In our 170 angiographic studies, the most common cause of extracranial vasculopathy was arterial dissection. Carotid dissection was seen in 13 patients (7.6%), lower than the previously reported 10% of stroke patients aged
40 years old.42 Two patients were found to have bilateral internal carotid dissection, but no patient had simultaneous carotid and vertebral dissection. In vertebral dissection, De Bray et al43 reported in their series that 44% had extracranial dissection and 56% had intracranial dissection, whereas 38% had bilateral dissection. In our series, 11 patients had vertebral dissection, with 45.5% at the extracranial and 54.5% at the intracranial portion. One patient had extracranial vertebral dissection with bilateral involvement. In artery dissection, only 2 patients had history of traumatic injury. One patient had positive anticardiolipin antibody, 1 had inherited low protein S, 1 had inherited low proteins C and S, and 1 had basilar invagination diagnosed on MRI.
Conclusion
Our study showed a higher prevalence of small-vessel occlusion in Taiwan in contrast to the higher prevalence of large-artery atherosclerosis in western countries.
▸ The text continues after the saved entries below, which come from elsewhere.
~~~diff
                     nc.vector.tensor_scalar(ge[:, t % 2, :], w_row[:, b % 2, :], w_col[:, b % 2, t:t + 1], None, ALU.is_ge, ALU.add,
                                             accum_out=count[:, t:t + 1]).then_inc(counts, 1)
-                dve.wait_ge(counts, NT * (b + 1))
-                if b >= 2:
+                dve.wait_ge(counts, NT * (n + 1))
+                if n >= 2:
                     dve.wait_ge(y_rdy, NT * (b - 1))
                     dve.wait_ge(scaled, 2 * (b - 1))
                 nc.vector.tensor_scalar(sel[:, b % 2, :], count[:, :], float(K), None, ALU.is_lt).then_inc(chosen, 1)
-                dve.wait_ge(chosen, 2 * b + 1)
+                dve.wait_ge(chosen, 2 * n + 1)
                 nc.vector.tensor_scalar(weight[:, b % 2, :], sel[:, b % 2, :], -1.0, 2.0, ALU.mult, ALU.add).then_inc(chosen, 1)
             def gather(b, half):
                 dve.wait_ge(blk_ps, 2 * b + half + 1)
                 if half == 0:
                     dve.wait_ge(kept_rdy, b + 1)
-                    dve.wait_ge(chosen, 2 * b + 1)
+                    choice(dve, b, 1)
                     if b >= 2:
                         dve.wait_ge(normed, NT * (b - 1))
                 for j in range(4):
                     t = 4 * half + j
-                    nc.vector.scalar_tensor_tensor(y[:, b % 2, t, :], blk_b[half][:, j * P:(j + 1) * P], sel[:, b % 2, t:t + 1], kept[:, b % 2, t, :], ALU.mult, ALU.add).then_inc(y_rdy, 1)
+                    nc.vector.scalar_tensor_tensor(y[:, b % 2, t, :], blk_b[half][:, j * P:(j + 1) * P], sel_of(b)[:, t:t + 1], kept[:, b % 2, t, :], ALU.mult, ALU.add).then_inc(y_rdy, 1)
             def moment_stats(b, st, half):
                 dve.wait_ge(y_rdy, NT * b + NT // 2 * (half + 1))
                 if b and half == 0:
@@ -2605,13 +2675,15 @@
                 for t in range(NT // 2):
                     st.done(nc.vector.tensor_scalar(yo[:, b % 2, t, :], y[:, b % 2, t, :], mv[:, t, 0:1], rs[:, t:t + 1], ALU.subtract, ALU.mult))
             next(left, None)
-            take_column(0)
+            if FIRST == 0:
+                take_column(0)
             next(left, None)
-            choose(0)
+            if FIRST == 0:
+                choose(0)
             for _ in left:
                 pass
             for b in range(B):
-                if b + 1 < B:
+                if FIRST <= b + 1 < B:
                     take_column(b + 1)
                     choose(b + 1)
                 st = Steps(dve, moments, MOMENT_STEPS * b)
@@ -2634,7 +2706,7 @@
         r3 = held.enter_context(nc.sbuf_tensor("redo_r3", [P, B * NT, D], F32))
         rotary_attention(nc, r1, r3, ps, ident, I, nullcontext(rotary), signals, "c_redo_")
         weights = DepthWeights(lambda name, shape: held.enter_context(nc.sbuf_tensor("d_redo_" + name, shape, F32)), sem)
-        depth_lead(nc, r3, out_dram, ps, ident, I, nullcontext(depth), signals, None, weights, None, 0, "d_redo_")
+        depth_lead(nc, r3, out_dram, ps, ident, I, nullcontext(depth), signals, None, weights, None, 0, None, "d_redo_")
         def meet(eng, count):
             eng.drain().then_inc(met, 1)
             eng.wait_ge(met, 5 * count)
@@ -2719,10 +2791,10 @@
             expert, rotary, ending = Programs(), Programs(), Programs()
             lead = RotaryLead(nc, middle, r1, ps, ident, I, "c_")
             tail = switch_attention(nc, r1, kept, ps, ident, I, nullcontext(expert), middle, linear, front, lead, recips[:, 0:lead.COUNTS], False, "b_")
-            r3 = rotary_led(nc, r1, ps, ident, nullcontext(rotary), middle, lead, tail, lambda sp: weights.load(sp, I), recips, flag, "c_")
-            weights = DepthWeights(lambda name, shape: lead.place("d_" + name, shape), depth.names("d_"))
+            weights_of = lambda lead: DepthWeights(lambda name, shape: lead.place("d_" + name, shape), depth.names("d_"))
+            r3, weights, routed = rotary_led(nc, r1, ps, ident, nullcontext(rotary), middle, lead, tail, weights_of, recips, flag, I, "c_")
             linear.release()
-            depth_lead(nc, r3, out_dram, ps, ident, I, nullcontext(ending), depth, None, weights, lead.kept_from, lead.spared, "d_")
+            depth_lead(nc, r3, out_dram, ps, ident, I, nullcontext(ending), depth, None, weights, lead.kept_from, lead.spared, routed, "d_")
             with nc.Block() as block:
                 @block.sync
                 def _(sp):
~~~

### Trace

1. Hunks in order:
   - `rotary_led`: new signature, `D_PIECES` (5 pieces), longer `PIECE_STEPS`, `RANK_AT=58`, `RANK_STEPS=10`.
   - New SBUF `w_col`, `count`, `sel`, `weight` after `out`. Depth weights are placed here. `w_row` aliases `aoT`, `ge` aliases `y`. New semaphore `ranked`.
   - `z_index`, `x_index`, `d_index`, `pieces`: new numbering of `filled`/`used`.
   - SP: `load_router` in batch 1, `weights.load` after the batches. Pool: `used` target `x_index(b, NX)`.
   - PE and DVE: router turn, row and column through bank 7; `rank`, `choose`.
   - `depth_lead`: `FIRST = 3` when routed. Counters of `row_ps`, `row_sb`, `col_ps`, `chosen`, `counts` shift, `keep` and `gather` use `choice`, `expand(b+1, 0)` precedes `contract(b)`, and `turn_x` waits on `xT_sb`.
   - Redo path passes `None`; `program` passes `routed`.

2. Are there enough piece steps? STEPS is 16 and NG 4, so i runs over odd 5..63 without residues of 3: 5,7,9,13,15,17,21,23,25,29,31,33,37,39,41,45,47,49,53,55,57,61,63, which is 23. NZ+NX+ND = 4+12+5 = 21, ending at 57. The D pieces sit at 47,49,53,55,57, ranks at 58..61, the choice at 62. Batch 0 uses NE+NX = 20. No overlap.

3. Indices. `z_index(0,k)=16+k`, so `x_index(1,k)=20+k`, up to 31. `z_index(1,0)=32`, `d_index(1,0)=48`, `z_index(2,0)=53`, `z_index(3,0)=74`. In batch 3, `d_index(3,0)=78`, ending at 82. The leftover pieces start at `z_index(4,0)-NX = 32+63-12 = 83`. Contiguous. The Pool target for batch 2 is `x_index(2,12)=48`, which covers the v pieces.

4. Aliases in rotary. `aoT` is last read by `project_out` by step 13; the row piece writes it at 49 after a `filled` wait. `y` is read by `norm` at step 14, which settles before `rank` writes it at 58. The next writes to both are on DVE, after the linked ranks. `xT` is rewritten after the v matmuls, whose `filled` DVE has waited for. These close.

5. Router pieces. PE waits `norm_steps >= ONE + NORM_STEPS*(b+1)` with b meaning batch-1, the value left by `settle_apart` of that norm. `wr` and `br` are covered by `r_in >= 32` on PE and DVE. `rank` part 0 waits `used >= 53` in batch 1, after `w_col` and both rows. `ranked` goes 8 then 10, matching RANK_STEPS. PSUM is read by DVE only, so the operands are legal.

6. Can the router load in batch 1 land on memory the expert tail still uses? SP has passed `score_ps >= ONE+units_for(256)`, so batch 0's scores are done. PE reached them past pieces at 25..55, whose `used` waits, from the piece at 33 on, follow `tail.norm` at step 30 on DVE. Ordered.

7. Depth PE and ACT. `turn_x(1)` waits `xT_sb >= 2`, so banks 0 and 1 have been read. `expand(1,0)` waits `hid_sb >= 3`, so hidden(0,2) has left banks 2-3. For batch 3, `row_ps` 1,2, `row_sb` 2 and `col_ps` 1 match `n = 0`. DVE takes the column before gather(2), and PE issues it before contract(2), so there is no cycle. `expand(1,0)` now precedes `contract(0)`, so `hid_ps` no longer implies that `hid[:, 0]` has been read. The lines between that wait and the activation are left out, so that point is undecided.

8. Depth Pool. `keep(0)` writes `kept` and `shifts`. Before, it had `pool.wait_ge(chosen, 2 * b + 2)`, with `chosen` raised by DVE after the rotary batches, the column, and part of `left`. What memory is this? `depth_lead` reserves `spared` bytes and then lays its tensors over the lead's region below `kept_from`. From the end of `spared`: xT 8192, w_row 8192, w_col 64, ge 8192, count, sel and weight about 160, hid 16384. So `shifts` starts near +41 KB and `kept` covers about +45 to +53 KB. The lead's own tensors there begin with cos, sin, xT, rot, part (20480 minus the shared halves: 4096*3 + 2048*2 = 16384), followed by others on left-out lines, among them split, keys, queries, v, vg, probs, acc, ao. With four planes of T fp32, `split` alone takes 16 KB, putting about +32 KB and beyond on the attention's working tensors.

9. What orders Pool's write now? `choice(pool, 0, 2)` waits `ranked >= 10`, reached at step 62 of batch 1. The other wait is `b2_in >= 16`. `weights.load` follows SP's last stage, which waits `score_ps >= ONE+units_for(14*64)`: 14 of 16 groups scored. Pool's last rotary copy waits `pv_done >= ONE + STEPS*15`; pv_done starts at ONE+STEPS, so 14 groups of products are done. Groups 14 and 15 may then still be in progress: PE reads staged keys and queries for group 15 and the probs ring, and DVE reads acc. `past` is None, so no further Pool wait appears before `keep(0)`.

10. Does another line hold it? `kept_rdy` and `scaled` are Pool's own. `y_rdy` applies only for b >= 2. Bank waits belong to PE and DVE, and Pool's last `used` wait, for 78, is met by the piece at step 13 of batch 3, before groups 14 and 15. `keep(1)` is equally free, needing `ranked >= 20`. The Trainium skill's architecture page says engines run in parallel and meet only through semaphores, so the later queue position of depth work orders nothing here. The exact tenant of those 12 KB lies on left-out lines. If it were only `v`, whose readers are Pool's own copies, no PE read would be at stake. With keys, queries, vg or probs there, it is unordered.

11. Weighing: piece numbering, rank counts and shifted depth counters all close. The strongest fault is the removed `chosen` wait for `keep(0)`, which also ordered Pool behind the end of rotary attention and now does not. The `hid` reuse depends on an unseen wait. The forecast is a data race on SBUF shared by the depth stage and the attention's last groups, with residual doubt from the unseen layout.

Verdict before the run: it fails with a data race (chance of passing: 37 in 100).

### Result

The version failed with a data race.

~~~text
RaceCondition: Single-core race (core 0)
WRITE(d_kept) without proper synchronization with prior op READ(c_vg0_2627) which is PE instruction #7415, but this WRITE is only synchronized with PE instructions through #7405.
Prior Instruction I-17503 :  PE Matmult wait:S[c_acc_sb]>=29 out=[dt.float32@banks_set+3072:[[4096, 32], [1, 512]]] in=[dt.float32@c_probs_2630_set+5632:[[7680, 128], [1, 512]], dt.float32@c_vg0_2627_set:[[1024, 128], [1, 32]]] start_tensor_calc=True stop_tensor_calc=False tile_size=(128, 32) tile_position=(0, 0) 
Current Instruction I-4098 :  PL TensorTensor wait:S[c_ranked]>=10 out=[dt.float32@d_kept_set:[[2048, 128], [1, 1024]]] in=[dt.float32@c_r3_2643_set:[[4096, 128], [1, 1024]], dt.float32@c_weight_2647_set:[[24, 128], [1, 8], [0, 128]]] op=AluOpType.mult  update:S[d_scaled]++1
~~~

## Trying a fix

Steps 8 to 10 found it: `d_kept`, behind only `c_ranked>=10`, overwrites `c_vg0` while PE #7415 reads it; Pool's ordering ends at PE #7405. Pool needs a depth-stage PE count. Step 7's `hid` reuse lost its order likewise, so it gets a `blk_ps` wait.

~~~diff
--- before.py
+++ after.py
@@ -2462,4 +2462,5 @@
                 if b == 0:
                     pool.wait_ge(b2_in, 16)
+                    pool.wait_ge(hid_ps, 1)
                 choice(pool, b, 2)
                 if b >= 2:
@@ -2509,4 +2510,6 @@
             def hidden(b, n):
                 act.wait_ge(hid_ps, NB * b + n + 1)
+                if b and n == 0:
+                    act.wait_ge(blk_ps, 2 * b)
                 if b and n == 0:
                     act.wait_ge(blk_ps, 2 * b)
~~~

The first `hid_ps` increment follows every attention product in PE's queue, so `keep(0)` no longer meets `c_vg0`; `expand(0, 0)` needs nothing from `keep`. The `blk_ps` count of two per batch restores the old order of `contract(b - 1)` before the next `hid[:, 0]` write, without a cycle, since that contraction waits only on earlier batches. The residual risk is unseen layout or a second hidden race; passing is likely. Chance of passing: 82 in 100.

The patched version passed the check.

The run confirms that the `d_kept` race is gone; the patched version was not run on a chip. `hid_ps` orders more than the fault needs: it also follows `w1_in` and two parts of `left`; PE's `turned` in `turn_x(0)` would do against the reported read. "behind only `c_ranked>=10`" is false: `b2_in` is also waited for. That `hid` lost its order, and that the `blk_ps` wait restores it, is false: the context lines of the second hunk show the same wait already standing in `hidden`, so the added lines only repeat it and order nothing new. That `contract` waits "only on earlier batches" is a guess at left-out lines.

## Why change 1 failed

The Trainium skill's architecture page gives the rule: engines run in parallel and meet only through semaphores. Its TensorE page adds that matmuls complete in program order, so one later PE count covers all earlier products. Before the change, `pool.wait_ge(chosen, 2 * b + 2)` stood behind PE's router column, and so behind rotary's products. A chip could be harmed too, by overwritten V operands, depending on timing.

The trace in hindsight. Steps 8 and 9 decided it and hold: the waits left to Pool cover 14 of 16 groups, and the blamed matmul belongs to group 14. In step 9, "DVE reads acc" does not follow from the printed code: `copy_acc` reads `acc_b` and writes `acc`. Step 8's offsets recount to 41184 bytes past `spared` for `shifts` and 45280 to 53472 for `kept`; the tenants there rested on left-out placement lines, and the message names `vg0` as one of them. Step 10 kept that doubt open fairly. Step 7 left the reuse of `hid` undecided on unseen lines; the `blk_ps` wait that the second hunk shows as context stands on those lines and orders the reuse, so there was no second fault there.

Also, men occupied a higher percentage of young ischemic stroke patients in Asian than in western countries. Our study also demonstrated that significant intracranial stenosis is more common in young ischemic stroke patients than extracranial stenosis in both the carotid and vertebrobasilar systems. The most common cause of significant extracranial stenosis is dissection, and the most common cause of significant intracranial stenosis is presumed to be premature atherosclerosis.
Received September 21, 2001; revision received April 1, 2002; accepted April 9, 2002.